Rincon Station & Tunnel

Topographical map of El Rincón and the station site. The 1
One of the oldest stops along the South Pacific Coast Railroad route was known throughout most of its life as Rincon. It was located on a flat clearing midway between Felton and Santa Cruz above the San Lorenzo River.  The location first came into use under the name Summit because of its placement on a rare level plain along an otherwise sharp downhill slope.

The name "Rincon" is an Anglicized shortening of the name of the rancho, Rancho la Cañada del Rincón en el Rio San Lorenzo de Santa Cruz. In English, that name roughly translates to "Ranch in the Gorge of the Bend in the San Lorenzo River of Santa Cruz." A mouthful to be sure.
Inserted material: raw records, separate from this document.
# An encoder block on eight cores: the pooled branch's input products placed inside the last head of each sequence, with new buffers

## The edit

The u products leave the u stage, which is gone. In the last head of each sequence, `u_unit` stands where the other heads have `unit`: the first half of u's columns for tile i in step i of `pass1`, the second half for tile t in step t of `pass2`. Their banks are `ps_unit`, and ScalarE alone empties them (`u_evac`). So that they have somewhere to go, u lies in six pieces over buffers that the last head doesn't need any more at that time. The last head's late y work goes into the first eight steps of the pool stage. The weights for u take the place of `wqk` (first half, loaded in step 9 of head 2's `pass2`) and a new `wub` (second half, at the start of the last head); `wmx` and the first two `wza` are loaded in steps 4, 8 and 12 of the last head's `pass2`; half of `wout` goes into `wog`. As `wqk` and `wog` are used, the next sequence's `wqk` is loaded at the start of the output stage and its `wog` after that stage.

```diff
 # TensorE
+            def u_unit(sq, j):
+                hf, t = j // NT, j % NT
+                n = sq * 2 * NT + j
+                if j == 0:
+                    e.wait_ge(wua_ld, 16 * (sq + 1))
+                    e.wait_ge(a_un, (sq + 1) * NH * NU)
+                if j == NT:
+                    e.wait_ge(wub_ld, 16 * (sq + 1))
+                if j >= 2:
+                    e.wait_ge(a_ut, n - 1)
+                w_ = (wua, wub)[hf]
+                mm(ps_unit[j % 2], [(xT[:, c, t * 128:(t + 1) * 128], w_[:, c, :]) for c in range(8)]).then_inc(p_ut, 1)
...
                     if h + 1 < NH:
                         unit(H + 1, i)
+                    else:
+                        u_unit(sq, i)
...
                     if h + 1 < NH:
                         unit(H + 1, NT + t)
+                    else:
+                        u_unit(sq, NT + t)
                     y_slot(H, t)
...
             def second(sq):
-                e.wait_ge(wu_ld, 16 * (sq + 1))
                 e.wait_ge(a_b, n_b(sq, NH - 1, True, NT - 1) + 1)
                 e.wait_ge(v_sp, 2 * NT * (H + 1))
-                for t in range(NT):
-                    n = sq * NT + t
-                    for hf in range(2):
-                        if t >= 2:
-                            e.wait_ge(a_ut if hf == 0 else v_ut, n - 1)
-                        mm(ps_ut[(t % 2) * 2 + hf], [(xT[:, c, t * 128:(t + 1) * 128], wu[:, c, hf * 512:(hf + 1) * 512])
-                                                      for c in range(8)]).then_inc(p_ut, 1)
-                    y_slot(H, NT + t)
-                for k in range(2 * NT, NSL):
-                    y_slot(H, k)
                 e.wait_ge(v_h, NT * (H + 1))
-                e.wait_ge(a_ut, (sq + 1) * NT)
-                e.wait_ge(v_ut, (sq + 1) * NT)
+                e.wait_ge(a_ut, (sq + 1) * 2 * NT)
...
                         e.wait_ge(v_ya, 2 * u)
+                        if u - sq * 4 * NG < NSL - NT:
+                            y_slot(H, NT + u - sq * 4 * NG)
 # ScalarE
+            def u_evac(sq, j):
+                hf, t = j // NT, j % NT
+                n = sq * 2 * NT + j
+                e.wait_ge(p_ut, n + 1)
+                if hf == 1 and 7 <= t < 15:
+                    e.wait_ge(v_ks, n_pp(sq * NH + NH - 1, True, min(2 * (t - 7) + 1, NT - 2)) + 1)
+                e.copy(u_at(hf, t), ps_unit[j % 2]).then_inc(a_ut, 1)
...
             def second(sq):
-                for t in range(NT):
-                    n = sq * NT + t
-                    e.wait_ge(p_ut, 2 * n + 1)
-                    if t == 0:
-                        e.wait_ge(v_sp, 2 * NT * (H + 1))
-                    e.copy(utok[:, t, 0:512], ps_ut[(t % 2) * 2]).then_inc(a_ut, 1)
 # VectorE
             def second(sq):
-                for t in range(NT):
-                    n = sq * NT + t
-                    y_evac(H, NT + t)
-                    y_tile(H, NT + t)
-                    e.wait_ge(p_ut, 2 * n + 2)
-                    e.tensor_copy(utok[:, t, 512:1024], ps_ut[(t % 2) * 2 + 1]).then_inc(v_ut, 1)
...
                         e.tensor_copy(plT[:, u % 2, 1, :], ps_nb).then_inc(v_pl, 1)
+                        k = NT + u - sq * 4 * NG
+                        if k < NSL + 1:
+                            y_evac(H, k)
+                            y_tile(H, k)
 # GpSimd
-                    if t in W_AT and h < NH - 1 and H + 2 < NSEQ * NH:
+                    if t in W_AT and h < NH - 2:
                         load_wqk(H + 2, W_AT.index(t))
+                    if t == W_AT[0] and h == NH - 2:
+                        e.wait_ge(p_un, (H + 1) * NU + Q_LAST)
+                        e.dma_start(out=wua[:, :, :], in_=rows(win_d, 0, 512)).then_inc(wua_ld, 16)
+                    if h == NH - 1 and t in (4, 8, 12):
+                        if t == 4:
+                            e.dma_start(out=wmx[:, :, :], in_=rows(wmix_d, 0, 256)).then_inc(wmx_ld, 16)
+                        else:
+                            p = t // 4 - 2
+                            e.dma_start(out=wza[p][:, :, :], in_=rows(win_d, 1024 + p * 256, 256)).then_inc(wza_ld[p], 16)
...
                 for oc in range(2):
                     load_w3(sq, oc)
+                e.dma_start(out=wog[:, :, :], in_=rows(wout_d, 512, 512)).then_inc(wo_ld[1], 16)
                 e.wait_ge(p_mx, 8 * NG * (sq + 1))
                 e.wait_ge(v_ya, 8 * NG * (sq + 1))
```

This bend still exists, just north of Paradise Park along the river. When the Santa Cruz & Felton Railroad began grading the line through the mountains in 1874, a siding and station were created under the name El Rincón. When the first official SC&F RR maps were produced the name had already become Summit, although the site was the summit of no hill. When the South Pacific Coast purchased all the rights to the SC&F RR in 1879, it renamed the location Rincón.


The station first appeared on a passenger timetable in 1883 under the name Summit and located 76.9 miles south of San Francisco via Alameda Point. By 1889, the name was Rincon and its distance to San Francisco was revised to 77 miles. A few years later, it had balanced at 76.8 miles. It appeared off and on the timetables through from the 1890s to 1932 when it made a penultimate appearance. This matches evidence that the station was still in use in 1929. It made its final appearance on the proposed 1940 timetable between Big Trees and Eblis. The site was used mostly as a siding during its early years, with the 1899 Station Book noting it as having a full service water tower siding station and a platform on the right, but it was probably little used in this time except to give trains a rest and perhaps as a minor picnicking stop for impatient tourists eager to view the Redwoods.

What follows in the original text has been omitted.